(Exercise material):
---*---

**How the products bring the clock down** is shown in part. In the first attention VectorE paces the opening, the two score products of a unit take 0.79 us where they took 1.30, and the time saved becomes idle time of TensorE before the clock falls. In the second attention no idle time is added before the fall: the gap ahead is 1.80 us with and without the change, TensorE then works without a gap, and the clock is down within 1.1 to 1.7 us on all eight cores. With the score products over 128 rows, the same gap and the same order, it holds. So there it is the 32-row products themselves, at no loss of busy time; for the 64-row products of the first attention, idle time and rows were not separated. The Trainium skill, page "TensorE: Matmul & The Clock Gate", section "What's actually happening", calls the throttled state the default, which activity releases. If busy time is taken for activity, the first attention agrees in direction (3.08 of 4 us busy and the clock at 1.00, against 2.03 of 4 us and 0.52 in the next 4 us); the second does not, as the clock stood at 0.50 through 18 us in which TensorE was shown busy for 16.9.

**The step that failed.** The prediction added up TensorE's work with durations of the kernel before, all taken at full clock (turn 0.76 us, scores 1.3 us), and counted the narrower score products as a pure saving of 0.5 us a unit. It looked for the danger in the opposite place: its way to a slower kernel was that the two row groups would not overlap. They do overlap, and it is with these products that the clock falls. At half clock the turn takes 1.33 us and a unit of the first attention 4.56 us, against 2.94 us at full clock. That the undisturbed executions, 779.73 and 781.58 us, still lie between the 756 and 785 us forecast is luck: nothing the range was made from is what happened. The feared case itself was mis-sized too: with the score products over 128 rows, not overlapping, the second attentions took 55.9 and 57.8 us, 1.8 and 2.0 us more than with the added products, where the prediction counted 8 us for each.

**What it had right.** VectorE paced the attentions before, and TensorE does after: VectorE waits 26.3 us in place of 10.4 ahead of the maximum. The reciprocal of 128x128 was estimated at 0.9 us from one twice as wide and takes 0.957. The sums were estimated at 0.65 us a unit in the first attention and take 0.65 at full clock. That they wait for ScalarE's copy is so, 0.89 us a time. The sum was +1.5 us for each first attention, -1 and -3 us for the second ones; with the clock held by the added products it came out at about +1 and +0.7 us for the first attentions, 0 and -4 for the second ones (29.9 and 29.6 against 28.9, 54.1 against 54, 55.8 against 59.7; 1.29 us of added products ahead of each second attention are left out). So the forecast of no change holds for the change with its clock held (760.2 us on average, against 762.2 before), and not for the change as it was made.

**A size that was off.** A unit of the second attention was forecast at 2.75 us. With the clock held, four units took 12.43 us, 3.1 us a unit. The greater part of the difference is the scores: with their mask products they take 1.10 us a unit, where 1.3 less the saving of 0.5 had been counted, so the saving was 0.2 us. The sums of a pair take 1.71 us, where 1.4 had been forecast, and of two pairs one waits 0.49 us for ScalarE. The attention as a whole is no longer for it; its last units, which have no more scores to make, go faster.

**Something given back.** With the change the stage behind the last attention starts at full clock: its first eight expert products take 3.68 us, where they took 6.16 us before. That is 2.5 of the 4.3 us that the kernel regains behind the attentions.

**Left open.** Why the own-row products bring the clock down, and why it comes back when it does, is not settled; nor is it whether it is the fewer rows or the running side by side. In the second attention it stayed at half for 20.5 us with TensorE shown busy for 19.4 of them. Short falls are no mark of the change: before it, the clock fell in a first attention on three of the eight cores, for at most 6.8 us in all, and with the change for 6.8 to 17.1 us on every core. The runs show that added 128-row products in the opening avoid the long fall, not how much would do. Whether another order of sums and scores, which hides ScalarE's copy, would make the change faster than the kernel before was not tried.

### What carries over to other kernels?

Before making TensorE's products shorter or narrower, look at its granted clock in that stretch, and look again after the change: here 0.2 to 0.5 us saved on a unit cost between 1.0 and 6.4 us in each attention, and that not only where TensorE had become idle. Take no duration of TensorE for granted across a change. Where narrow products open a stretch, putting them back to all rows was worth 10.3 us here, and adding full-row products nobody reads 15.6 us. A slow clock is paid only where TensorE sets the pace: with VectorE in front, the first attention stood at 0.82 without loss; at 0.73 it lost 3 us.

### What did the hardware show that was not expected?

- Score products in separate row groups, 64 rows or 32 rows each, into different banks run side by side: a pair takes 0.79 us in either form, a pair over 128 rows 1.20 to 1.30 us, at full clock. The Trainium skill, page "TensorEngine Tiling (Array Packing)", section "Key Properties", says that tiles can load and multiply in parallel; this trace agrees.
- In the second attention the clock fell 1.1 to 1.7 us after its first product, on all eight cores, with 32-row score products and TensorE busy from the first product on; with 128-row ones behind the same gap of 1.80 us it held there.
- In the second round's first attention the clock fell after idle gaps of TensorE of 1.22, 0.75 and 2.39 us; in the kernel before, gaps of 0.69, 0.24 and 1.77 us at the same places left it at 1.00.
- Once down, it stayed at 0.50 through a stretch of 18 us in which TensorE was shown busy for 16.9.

---*---

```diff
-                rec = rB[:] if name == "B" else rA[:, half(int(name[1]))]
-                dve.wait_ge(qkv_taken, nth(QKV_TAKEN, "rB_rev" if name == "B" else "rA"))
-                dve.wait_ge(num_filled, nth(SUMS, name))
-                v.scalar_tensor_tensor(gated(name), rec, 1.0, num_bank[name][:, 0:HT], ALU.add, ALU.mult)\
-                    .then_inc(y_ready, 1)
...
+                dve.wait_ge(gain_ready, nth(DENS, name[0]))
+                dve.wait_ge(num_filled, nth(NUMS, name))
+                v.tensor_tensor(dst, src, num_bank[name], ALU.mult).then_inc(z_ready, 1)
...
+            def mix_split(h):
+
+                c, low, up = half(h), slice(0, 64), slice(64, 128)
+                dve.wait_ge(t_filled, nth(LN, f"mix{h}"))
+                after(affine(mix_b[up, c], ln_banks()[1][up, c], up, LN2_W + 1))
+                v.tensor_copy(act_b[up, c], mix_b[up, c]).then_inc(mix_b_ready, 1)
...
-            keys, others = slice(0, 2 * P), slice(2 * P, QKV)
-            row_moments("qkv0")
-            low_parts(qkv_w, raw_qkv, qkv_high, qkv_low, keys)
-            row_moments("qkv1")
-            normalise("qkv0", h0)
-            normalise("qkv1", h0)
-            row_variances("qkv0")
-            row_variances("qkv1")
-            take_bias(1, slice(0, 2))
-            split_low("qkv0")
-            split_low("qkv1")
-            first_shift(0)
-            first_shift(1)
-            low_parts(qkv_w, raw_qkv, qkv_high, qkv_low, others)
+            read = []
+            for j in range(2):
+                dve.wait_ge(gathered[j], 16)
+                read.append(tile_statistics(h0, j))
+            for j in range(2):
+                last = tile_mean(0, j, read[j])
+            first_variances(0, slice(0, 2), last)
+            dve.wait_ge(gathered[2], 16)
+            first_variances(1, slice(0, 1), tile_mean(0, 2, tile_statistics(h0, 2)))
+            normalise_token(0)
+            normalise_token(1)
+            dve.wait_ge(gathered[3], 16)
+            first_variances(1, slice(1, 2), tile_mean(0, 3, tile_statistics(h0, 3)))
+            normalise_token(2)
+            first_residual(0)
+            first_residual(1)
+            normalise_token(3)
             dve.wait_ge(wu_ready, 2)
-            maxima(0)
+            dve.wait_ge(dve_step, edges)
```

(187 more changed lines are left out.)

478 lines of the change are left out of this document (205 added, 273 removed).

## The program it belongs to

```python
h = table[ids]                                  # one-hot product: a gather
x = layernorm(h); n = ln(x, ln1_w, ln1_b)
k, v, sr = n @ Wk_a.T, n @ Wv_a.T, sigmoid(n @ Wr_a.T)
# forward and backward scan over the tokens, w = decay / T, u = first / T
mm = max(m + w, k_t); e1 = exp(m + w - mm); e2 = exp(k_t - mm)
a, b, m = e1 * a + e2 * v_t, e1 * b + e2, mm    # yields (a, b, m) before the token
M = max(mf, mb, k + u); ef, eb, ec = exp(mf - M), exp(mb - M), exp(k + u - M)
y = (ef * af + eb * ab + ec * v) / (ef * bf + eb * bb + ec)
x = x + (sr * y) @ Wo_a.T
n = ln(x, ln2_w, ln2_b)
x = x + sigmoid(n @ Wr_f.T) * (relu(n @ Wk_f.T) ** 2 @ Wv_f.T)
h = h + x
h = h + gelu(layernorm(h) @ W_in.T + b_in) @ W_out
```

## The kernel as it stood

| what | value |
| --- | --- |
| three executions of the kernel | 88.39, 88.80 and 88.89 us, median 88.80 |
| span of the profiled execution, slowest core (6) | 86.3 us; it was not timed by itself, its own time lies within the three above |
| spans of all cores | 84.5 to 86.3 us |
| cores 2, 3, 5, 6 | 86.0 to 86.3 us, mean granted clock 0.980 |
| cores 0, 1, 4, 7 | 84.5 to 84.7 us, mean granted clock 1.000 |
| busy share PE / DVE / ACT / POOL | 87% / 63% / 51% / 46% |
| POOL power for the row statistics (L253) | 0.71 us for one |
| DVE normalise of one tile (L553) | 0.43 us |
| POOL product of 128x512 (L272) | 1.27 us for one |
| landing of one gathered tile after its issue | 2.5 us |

---*---

(How to complete this task): Find the word "slice" in the entries, and copy every line it shows up in.

(The answer):
+                c, low, up = half(h), slice(0, 64), slice(64, 128)
-            keys, others = slice(0, 2 * P), slice(2 * P, QKV)
-            take_bias(1, slice(0, 2))
+            first_variances(0, slice(0, 2), last)
+            first_variances(1, slice(0, 1), tile_mean(0, 2, tile_statistics(h0, 2)))
+            first_variances(1, slice(1, 2), tile_mean(0, 3, tile_statistics(h0, 3)))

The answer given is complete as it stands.